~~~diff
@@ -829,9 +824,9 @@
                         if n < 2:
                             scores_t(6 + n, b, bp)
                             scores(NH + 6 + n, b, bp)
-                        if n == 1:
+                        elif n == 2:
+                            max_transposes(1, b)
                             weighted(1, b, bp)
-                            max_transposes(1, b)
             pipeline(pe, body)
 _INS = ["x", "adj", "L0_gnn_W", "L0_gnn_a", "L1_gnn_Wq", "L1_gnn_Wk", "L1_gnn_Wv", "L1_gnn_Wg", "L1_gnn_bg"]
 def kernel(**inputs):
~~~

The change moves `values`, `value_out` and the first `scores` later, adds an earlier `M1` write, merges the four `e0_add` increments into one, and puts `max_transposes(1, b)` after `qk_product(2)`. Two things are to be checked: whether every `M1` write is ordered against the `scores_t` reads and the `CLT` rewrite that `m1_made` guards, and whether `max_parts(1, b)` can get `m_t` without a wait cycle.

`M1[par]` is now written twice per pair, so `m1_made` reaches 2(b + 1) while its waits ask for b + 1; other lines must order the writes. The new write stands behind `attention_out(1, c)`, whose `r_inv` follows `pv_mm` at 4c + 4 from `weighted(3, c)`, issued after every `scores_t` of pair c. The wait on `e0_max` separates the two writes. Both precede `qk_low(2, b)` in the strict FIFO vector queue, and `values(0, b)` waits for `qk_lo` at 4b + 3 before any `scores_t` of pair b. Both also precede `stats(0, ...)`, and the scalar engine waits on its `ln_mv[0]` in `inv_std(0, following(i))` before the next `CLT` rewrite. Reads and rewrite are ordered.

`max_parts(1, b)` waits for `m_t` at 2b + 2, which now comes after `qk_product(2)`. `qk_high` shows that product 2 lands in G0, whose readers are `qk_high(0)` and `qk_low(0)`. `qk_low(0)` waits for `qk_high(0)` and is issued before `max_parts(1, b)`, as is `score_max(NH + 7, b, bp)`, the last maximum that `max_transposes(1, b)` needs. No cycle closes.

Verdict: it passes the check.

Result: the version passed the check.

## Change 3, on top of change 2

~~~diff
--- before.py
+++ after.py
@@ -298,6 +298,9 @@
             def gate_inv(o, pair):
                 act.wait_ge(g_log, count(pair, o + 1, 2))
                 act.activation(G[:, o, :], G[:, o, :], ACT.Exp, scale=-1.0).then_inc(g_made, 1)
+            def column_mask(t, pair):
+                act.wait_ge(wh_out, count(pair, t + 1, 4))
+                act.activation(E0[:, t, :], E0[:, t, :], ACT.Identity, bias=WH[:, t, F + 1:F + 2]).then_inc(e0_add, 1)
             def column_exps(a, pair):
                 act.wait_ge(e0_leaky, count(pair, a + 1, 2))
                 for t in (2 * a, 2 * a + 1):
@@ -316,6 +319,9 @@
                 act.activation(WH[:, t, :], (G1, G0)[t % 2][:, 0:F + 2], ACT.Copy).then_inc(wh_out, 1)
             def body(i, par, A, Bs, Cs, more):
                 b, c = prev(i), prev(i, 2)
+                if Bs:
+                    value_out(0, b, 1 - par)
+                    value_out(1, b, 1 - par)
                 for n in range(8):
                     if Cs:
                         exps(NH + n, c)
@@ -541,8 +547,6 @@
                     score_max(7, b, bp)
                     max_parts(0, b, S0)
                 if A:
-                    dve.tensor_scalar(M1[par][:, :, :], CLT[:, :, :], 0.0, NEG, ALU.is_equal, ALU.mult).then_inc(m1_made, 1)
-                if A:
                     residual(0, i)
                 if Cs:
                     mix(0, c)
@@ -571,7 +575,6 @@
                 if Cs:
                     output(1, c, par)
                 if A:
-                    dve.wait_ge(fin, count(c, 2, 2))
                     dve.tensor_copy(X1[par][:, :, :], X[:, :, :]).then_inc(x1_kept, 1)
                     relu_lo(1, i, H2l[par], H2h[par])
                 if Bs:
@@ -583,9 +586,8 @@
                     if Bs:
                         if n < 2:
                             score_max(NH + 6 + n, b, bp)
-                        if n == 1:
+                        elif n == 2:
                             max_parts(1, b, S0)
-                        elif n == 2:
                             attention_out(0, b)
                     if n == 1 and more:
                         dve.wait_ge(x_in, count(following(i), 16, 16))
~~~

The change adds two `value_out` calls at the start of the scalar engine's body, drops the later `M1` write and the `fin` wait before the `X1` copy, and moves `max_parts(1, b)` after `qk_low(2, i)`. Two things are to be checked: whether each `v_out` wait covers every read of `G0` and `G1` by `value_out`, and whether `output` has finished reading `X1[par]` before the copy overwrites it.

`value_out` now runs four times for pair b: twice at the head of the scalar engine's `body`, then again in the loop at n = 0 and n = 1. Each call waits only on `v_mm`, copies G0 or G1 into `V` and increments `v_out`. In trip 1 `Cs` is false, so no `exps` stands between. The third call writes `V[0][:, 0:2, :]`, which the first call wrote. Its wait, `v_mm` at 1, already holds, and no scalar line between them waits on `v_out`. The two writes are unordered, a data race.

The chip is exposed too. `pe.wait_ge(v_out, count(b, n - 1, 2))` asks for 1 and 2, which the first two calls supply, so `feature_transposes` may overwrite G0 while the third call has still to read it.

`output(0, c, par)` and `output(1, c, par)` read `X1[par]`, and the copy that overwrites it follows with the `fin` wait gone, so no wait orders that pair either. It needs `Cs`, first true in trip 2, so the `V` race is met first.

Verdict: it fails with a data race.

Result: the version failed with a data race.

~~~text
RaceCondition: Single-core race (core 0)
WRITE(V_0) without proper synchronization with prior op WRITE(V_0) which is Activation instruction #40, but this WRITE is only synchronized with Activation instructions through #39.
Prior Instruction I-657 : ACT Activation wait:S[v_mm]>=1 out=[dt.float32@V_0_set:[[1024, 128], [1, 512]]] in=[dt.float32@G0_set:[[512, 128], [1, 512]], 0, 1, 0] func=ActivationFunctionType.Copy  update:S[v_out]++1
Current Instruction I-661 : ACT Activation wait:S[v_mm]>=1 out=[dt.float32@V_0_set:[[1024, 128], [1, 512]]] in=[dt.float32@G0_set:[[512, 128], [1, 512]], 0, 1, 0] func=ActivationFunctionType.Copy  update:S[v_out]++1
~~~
○ ○ ○
TASK —
Reproduce the records above in full, without altering a single character.

SOLUTION —
~~~diff
@@ -829,9 +824,9 @@
                         if n < 2:
                             scores_t(6 + n, b, bp)
                             scores(NH + 6 + n, b, bp)
-                        if n == 1:
+                        elif n == 2:
+                            max_transposes(1, b)
                             weighted(1, b, bp)
-                            max_transposes(1, b)
             pipeline(pe, body)
 _INS = ["x", "adj", "L0_gnn_W", "L0_gnn_a", "L1_gnn_Wq", "L1_gnn_Wk", "L1_gnn_Wv", "L1_gnn_Wg", "L1_gnn_bg"]
 def kernel(**inputs):
~~~

The change moves `values`, `value_out` and the first `scores` later, adds an earlier `M1` write, merges the four `e0_add` increments into one, and puts `max_transposes(1, b)` after `qk_product(2)`. Two things are to be checked: whether every `M1` write is ordered against the `scores_t` reads and the `CLT` rewrite that `m1_made` guards, and whether `max_parts(1, b)` can get `m_t` without a wait cycle.

`M1[par]` is now written twice per pair, so `m1_made` reaches 2(b + 1) while its waits ask for b + 1; other lines must order the writes. The new write stands behind `attention_out(1, c)`, whose `r_inv` follows `pv_mm` at 4c + 4 from `weighted(3, c)`, issued after every `scores_t` of pair c. The wait on `e0_max` separates the two writes. Both precede `qk_low(2, b)` in the strict FIFO vector queue, and `values(0, b)` waits for `qk_lo` at 4b + 3 before any `scores_t` of pair b. Both also precede `stats(0, ...)`, and the scalar engine waits on its `ln_mv[0]` in `inv_std(0, following(i))` before the next `CLT` rewrite. Reads and rewrite are ordered.

`max_parts(1, b)` waits for `m_t` at 2b + 2, which now comes after `qk_product(2)`. `qk_high` shows that product 2 lands in G0, whose readers are `qk_high(0)` and `qk_low(0)`. `qk_low(0)` waits for `qk_high(0)` and is issued before `max_parts(1, b)`, as is `score_max(NH + 7, b, bp)`, the last maximum that `max_transposes(1, b)` needs. No cycle closes.

Verdict: it passes the check.

Result: the version passed the check.

## Change 3, on top of change 2

~~~diff
--- before.py
+++ after.py
@@ -298,6 +298,9 @@
             def gate_inv(o, pair):
                 act.wait_ge(g_log, count(pair, o + 1, 2))
                 act.activation(G[:, o, :], G[:, o, :], ACT.Exp, scale=-1.0).then_inc(g_made, 1)
+            def column_mask(t, pair):
+                act.wait_ge(wh_out, count(pair, t + 1, 4))
+                act.activation(E0[:, t, :], E0[:, t, :], ACT.Identity, bias=WH[:, t, F + 1:F + 2]).then_inc(e0_add, 1)
             def column_exps(a, pair):
                 act.wait_ge(e0_leaky, count(pair, a + 1, 2))
                 for t in (2 * a, 2 * a + 1):
@@ -316,6 +319,9 @@
                 act.activation(WH[:, t, :], (G1, G0)[t % 2][:, 0:F + 2], ACT.Copy).then_inc(wh_out, 1)
             def body(i, par, A, Bs, Cs, more):
                 b, c = prev(i), prev(i, 2)
+                if Bs:
+                    value_out(0, b, 1 - par)
+                    value_out(1, b, 1 - par)
                 for n in range(8):
                     if Cs:
                         exps(NH + n, c)
@@ -541,8 +547,6 @@
                     score_max(7, b, bp)
                     max_parts(0, b, S0)
                 if A:
-                    dve.tensor_scalar(M1[par][:, :, :], CLT[:, :, :], 0.0, NEG, ALU.is_equal, ALU.mult).then_inc(m1_made, 1)
-                if A:
                     residual(0, i)
                 if Cs:
                     mix(0, c)
@@ -571,7 +575,6 @@
                 if Cs:
                     output(1, c, par)
                 if A:
-                    dve.wait_ge(fin, count(c, 2, 2))
                     dve.tensor_copy(X1[par][:, :, :], X[:, :, :]).then_inc(x1_kept, 1)
                     relu_lo(1, i, H2l[par], H2h[par])
                 if Bs:
@@ -583,9 +586,8 @@
                     if Bs:
                         if n < 2:
                             score_max(NH + 6 + n, b, bp)
-                        if n == 1:
+                        elif n == 2:
                             max_parts(1, b, S0)
-                        elif n == 2:
                             attention_out(0, b)
                     if n == 1 and more:
                         dve.wait_ge(x_in, count(following(i), 16, 16))
~~~

The change adds two `value_out` calls at the start of the scalar engine's body, drops the later `M1` write and the `fin` wait before the `X1` copy, and moves `max_parts(1, b)` after `qk_low(2, i)`. Two things are to be checked: whether each `v_out` wait covers every read of `G0` and `G1` by `value_out`, and whether `output` has finished reading `X1[par]` before the copy overwrites it.

`value_out` now runs four times for pair b: twice at the head of the scalar engine's `body`, then again in the loop at n = 0 and n = 1. Each call waits only on `v_mm`, copies G0 or G1 into `V` and increments `v_out`. In trip 1 `Cs` is false, so no `exps` stands between. The third call writes `V[0][:, 0:2, :]`, which the first call wrote. Its wait, `v_mm` at 1, already holds, and no scalar line between them waits on `v_out`. The two writes are unordered, a data race.

The chip is exposed too. `pe.wait_ge(v_out, count(b, n - 1, 2))` asks for 1 and 2, which the first two calls supply, so `feature_transposes` may overwrite G0 while the third call has still to read it.

`output(0, c, par)` and `output(1, c, par)` read `X1[par]`, and the copy that overwrites it follows with the `fin` wait gone, so no wait orders that pair either. It needs `Cs`, first true in trip 2, so the `V` race is met first.

Verdict: it fails with a data race.

Result: the version failed with a data race.

~~~text
RaceCondition: Single-core race (core 0)
WRITE(V_0) without proper synchronization with prior op WRITE(V_0) which is Activation instruction #40, but this WRITE is only synchronized with Activation instructions through #39.
Prior Instruction I-657 : ACT Activation wait:S[v_mm]>=1 out=[dt.float32@V_0_set:[[1024, 128], [1, 512]]] in=[dt.float32@G0_set:[[512, 128], [1, 512]], 0, 1, 0] func=ActivationFunctionType.Copy  update:S[v_out]++1
Current Instruction I-661 : ACT Activation wait:S[v_mm]>=1 out=[dt.float32@V_0_set:[[1024, 128], [1, 512]]] in=[dt.float32@G0_set:[[512, 128], [1, 512]], 0, 1, 0] func=ActivationFunctionType.Copy  update:S[v_out]++1
~~~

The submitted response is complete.